The results were, if not surprising, then at least statistically significant.
The team used data from the US Fatality Analysis Reporting System, which catalogs all fatal crashes on public US roadways, and compared that to data from Spotify charts, looking specifically at the top 10 albums with the most first-day streams between 2017 and 2022 (Taylor Swift and Drake each appear three times in the top 10, for those curious).
According to their analysis of the data, the total number of streams on the release date for major albums increases by nearly 40 percent. Traffic fatalities on those same days also increased, though by a more modest 15 percent.
That's a lot of added death on American roadways by drivers distracted by the latest Tay-Tay and Drizzy jams.
Of course, there are plenty of other factors that could help explain such a correlation - major albums are typically released on Fridays, for instance, and weekends may carry different driving patterns, while in-vehicle phone-mirroring systems could theoretically make some interactions less risky. Untangling all of that is tricky in an observational study. The researchers acknowledge those limitations and attempt to address them with extensive controls and multiple robustness checks.
They adjusted for fixed effects like holidays, the day of the week and week of the year, repeated the analyses to select for infotainment systems and other automobile information, and accounted for driver characteristics including age, the number of people in the car, and involvement of alcohol. The team even conducted multiple "placebo album" falsification tests, running experiments on randomly-selected dates, to be sure they weren't overlooking something else unknown.
Sure, the team admits that its study, as a working paper that has yet to be peer-reviewed, still could be wrong, but so far the data doesn't suggest that.

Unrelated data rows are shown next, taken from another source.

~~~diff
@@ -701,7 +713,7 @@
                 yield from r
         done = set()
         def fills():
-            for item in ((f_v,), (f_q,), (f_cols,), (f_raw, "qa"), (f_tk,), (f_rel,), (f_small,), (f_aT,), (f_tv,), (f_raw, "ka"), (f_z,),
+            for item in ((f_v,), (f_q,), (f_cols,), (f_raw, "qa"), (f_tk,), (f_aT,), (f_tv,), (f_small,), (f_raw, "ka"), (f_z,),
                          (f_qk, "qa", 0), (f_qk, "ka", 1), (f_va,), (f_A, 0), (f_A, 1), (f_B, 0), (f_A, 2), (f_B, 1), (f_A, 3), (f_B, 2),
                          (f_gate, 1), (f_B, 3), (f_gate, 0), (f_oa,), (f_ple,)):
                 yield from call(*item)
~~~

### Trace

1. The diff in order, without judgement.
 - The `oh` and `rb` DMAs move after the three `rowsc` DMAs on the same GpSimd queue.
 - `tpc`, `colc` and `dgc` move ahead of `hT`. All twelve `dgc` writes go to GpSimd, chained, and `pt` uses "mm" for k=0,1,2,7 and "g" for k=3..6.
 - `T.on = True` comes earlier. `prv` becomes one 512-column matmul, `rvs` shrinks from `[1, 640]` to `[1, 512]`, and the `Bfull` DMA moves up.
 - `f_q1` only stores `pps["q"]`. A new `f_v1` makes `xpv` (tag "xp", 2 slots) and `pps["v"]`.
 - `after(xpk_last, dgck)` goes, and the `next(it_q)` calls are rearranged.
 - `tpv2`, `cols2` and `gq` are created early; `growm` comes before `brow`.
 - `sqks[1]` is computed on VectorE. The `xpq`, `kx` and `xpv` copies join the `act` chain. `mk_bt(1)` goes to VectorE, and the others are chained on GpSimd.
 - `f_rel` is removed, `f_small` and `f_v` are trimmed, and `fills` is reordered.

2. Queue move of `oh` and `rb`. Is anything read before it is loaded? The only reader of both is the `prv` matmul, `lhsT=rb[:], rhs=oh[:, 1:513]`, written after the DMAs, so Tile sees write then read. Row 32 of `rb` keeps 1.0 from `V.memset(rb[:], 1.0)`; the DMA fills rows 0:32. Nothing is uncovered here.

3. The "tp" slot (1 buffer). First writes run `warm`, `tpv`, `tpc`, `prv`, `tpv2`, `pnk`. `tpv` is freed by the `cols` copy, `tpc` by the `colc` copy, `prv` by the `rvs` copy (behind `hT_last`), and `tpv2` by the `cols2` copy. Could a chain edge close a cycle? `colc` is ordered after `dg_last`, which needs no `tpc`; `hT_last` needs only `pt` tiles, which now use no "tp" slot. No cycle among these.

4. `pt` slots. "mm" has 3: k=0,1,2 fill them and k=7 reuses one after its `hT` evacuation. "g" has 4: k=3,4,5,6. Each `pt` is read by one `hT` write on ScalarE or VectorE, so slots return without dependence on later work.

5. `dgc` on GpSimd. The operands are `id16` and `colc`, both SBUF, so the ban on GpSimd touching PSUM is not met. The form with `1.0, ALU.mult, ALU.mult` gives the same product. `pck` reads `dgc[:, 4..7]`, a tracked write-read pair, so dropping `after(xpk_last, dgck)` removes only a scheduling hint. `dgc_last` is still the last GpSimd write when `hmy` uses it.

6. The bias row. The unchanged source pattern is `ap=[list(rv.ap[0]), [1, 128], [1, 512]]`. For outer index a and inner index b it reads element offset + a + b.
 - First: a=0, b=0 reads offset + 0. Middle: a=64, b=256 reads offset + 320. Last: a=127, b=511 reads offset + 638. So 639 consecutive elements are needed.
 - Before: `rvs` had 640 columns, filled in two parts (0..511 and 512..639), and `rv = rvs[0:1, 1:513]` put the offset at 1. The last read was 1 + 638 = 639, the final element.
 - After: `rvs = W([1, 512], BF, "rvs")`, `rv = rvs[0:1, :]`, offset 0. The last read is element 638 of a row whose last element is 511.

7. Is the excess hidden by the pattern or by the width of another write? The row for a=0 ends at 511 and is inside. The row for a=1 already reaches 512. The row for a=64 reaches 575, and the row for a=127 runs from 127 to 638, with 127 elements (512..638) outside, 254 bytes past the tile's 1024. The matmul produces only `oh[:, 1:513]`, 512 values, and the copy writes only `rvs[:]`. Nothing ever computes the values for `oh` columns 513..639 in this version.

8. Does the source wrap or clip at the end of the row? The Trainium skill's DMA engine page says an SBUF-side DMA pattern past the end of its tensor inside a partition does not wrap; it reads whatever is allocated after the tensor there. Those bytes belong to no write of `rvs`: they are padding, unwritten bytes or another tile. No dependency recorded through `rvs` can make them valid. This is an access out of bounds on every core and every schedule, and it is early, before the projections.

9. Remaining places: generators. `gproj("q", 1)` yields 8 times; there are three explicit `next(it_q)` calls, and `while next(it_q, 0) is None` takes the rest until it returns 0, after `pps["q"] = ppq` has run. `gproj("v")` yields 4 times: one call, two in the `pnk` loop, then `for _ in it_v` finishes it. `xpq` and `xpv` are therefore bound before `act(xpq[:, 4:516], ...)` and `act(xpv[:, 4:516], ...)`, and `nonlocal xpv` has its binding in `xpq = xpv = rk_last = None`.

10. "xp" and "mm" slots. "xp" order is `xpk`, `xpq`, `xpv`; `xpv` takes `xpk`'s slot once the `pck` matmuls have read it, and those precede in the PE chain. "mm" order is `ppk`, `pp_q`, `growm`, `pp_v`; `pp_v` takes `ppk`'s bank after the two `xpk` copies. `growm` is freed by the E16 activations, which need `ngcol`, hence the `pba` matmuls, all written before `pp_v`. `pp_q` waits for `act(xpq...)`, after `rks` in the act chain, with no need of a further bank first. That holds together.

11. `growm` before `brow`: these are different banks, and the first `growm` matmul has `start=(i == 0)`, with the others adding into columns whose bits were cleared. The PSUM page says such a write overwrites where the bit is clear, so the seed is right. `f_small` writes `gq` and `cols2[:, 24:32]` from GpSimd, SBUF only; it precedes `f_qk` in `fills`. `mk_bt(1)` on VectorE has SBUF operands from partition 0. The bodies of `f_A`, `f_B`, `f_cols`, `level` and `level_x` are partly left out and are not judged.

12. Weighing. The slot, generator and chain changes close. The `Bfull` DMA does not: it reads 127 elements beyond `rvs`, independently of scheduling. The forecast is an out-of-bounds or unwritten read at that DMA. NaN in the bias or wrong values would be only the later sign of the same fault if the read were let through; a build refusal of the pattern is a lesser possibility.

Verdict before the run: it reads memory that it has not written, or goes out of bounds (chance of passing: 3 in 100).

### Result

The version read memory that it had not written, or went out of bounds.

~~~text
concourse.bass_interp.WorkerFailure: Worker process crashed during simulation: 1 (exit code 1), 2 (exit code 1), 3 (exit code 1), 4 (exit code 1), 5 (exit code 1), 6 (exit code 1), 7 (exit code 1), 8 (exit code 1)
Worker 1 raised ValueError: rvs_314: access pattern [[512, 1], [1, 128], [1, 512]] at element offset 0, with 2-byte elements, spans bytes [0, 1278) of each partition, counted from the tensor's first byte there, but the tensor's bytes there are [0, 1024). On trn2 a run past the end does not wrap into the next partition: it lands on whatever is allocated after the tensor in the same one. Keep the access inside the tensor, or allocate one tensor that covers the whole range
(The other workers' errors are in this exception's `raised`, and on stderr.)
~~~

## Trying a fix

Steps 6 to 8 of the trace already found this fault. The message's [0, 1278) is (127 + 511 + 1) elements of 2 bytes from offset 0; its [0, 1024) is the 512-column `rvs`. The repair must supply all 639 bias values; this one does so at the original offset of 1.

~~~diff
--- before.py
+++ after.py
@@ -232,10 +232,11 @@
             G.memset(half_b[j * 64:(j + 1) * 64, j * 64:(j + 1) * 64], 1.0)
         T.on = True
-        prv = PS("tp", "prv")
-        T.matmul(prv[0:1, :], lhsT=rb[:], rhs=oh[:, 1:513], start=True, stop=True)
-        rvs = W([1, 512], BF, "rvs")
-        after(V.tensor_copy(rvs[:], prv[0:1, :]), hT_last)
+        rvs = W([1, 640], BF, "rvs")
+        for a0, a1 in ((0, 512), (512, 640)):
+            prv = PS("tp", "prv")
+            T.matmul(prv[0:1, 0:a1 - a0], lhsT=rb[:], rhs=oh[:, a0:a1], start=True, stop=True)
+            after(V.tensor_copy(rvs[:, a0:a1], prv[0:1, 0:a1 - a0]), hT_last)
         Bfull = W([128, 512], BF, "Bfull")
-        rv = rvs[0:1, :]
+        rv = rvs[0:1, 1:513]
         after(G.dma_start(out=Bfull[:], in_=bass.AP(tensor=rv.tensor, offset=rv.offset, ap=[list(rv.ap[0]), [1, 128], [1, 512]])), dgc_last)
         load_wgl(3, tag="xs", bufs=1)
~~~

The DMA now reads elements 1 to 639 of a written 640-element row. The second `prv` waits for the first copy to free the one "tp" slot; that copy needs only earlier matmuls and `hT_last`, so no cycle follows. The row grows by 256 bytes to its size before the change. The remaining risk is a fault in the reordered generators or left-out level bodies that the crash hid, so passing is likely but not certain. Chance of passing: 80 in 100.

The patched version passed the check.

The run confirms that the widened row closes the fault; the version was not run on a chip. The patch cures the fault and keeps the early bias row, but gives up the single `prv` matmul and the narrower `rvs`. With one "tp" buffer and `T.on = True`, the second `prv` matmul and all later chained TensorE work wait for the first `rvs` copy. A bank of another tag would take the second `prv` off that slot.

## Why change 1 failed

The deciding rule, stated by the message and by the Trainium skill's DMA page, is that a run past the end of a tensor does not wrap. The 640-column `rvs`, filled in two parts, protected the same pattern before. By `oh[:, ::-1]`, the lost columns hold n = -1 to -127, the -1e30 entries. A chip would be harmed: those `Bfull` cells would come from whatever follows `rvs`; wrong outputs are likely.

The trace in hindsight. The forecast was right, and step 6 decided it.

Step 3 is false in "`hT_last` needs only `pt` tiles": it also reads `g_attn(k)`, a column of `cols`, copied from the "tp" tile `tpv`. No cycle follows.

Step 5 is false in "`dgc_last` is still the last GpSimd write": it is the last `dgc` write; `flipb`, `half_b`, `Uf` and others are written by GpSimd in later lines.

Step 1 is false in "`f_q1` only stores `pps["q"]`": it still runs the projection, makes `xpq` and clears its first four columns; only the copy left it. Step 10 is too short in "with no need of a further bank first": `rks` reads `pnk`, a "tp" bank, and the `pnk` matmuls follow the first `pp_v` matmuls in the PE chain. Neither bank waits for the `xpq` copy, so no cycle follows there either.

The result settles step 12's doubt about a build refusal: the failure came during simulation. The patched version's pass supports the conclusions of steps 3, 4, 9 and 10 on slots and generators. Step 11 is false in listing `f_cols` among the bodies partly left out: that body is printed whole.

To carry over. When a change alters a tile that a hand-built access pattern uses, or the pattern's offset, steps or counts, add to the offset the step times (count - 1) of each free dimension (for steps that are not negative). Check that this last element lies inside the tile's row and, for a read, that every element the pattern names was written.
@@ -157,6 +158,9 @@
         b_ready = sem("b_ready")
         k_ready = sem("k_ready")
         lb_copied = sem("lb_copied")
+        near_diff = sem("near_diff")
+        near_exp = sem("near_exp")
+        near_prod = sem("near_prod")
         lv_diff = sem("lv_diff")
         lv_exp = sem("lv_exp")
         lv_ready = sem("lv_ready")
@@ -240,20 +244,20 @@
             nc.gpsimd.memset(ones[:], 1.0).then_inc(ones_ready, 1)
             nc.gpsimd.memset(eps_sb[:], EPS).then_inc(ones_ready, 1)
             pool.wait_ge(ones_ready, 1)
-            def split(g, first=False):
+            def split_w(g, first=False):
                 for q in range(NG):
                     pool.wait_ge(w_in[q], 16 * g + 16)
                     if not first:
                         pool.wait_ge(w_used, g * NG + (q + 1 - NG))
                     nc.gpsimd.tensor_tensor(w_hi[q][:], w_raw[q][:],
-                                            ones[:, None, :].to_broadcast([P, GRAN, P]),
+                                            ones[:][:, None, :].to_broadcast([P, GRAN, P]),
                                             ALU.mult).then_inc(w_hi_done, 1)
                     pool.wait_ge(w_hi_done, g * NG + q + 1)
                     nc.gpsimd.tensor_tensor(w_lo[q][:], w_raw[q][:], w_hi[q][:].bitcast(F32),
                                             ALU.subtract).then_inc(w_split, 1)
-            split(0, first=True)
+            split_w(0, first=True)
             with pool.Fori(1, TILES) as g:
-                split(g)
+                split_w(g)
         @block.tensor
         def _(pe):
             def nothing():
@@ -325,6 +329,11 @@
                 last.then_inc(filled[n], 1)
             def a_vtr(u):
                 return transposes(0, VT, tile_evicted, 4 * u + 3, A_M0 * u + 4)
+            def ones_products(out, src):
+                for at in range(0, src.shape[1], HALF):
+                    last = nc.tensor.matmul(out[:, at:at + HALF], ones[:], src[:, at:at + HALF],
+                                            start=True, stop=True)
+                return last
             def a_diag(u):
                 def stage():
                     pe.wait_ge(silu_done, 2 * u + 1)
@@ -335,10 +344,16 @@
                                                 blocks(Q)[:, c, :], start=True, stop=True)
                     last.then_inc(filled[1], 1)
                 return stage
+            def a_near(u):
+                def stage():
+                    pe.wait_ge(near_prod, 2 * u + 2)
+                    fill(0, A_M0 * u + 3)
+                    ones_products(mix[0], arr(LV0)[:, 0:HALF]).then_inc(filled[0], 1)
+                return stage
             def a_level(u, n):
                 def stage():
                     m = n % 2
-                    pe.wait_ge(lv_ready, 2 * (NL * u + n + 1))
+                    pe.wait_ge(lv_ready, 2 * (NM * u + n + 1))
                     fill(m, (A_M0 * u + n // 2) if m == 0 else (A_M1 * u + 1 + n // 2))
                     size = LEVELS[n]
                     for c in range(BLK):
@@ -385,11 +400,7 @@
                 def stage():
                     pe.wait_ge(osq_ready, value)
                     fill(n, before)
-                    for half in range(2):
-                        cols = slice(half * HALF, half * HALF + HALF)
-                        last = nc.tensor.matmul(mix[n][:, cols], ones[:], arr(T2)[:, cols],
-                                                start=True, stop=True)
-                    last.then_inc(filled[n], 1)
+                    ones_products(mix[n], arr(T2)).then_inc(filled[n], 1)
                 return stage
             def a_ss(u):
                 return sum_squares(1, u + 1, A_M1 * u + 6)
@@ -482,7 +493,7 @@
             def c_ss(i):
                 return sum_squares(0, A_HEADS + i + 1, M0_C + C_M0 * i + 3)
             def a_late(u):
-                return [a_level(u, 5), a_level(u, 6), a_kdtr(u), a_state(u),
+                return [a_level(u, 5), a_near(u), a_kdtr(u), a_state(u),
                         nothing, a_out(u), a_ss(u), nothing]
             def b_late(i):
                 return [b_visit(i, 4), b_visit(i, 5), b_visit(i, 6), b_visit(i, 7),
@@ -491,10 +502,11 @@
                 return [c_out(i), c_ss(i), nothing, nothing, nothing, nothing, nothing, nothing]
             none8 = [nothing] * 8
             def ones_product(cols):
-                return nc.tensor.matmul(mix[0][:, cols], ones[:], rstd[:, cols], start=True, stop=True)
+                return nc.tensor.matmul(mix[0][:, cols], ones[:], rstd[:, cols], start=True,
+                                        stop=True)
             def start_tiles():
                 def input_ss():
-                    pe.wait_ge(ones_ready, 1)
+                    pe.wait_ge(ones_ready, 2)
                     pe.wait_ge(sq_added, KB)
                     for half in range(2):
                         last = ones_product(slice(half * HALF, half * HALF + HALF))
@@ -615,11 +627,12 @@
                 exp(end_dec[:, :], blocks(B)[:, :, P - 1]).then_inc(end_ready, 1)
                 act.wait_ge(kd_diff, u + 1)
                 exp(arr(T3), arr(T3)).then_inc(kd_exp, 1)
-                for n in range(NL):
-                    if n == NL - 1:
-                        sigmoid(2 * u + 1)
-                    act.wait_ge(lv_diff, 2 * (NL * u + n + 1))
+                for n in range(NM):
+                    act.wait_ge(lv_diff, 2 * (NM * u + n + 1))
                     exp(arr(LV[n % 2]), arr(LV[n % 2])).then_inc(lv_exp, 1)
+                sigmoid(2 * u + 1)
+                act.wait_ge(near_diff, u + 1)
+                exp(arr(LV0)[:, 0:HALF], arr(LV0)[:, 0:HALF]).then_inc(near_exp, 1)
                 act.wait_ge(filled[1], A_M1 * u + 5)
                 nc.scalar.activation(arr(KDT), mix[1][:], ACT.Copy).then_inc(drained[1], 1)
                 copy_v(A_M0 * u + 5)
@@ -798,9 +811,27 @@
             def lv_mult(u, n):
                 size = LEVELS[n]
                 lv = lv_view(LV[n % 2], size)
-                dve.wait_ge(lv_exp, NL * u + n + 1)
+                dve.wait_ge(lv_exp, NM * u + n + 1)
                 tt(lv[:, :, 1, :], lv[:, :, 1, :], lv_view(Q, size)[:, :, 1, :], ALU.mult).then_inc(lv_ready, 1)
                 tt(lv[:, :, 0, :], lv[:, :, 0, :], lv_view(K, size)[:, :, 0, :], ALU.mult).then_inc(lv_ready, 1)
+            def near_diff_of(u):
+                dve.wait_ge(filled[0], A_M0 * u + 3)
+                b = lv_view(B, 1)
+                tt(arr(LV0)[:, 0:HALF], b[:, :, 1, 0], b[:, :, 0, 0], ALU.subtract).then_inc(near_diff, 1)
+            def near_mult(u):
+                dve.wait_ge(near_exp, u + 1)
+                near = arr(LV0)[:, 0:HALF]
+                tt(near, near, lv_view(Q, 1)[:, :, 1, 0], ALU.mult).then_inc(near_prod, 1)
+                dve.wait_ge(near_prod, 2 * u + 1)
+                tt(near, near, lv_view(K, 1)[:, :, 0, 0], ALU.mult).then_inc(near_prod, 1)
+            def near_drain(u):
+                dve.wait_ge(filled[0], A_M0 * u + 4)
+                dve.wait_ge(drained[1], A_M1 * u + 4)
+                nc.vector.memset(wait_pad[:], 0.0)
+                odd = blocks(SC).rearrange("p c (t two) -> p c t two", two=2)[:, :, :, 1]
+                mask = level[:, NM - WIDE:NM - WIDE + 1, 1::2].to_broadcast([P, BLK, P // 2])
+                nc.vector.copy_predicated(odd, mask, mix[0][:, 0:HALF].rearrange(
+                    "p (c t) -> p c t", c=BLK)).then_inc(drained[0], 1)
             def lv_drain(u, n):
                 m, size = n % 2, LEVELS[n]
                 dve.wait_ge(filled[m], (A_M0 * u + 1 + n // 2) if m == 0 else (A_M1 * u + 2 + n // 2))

"We observed an increase in fatal car crashes in the U.S. on days that major music albums were released and when streaming volumes surged on a large music streaming platform," the team said. "Multiple additional analyses suggested these findings were not explained by releases occurring on certain days of the week or on holiday weekends."
As for who is most likely to be caught up in an album drop-date traffic fatality, the data gets incredibly specific and all of it seems to support distracted driving linked to tech usage as the culprit.
Younger drivers were more likely to be part of this statistical pattern, as were those driving alone. The increase was more pronounced in crashes involving sober drivers and was not meaningfully different between daytime and nighttime hours, which the authors say argues against an alcohol-driven explanation. In a subset analysis of newer vehicles, the rise in fatalities was larger among cars identified as Apple CarPlay–capable - a finding the researchers suggest may reflect how phone-mirroring platforms lower the barrier to interacting with streaming apps, though they stop short of identifying a specific causal mechanism.
The team said they hope their research will push lawmakers, smartphone manufacturers, and car companies to "improve driver safety surrounding streaming media," but didn't make any particular suggestions as to how.